Let $A$ be an $m\times n$ matrix with entries from the field $\mathbb{F}$. The nullspace $N(A)$ contains the zero vector as $A\mathbf{0}_{n}=\mathbf{0}_{m}$. It is closed under addition as if $\mathbf{u},\mathbf{v}\in N(A)$ then $A\mathbf{v}=\mathbf{0}_{m}$ and $A\mathbf{u}=\mathbf{0}_{m}$ so

 $\displaystyle A(\mathbf{u}+\mathbf{v})$ $\displaystyle=A\mathbf{u}+A\mathbf{v}$ $\displaystyle=\mathbf{0}_{m}+\mathbf{0}_{m}$ $\displaystyle=\mathbf{0}_{m}$

and therefore $\mathbf{u}+\mathbf{v}\in N(A)$. It is closed under scalar multiplication because if $\lambda$ is any scalar then $A(\lambda\mathbf{u})=\lambda A\mathbf{u}=\lambda\mathbf{0}_{m}=\mathbf{0}_{m}$ so $\lambda\mathbf{u}\in N(A)$. Therefore $N(A)\leqslant\mathbb{F}^{n}$.
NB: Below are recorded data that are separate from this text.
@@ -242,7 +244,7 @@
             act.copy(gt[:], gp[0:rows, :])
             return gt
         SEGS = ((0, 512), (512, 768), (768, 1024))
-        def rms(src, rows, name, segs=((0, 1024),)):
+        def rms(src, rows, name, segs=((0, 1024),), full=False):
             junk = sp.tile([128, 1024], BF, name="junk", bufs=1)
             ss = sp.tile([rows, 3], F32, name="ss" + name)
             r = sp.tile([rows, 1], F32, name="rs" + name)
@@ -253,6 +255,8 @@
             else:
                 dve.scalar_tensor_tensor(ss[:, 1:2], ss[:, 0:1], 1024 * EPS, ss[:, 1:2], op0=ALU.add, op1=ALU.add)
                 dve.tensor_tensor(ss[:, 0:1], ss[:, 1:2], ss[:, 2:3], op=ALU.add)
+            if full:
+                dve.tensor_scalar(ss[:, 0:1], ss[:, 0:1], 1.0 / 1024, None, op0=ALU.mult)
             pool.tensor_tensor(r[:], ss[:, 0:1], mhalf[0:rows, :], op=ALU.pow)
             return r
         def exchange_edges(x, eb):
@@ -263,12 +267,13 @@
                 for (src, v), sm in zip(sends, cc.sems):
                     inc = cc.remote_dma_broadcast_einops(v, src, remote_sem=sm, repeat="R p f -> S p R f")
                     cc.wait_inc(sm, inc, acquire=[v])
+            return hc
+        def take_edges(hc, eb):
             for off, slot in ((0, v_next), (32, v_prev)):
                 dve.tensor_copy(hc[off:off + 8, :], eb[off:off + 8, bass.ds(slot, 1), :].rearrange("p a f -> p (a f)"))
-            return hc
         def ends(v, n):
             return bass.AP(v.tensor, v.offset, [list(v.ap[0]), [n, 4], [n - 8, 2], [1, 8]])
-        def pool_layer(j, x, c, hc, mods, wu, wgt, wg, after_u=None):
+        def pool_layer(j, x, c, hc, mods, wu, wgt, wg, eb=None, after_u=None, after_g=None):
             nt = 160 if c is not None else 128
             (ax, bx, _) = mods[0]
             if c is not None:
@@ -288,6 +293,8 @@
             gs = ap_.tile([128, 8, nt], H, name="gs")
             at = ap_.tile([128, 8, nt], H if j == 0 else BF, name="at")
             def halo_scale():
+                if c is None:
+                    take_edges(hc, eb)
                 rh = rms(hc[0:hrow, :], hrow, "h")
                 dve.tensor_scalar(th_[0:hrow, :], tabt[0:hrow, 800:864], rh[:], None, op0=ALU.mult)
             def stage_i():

The column space $C(A)$, defined to be the set of all linear combinations of the columns of $A$, is a subspace of $\mathbb{F}^{m}$. We won’t prove that here, because it is a special case of Proposition 4.7.1 which we prove later.

###### Example 4.4.5.

The set $U$ of all vectors in $\mathbb{R}^{3}$ with first entry 1 is not a subspace of $\mathbb{R}^{3}$. It doesn’t contain the zero vector (and it doesn’t meet the other two conditions either).

###### Example 4.4.6.

$\mathbb{Z}$ is not a subspace of $\mathbb{R}$. It contains the zero vector 0, it is closed under addition because if you add two integers you get another integer. But it is not closed under scalar multiplication: $\sqrt{2}$ is a scalar, $1\in\mathbb{Z}$, but $\sqrt{2}\times 1$ is not in $\mathbb{Z}$.

###### Example 4.4.7.

Let $U$ be the set of all functions $f:\mathbb{R}\to\mathbb{R}$ with $f(1)=0$. This is a subspace of the vector space $\mathcal{F}$ of all functions $\mathbb{R}\to\mathbb{R}$. The zero vector in $\mathcal{F}$ is the constant function that always takes the value zero, so certainly it belongs to $U$. If $f,g\in U$ then $(f+g)(1)=f(1)+g(1)=0+0=0$, so $f+g\in U$. If $\lambda\in\mathbb{R}$ and $f\in U$ then $(\lambda f)(1)=\lambda f(1)=\lambda\times 0=0$ so $\lambda f\in U$.

###### Example 4.4.8.

$\{A\in M_{n\times n}(\mathbb{R}):A^{T}=A\}\leqslant M_{n\times n}(\mathbb{R})$. The transpose operation satisfies $(A+B)^{T}=A^{T}+B^{T}$ and $(\lambda A)^{T}=\lambda A^{T}$, which you should check. This makes the three conditions straightforward to check.

###### Example 4.4.9.

$U=\{A\in M_{n\times n}(\mathbb{R}):A^{2}=\mathbf{0}_{m\times n}\}$ is not a subspace of $M_{n\times n}(\mathbb{R})$. For example, $U$ contains $E_{12}=\begin{pmatrix}0&1\\ 0&0\end{pmatrix}$ and $E_{21}=\begin{pmatrix}0&0\\ 1&0\end{pmatrix}$ but you can check that $E_{12}+E_{21}\notin U$.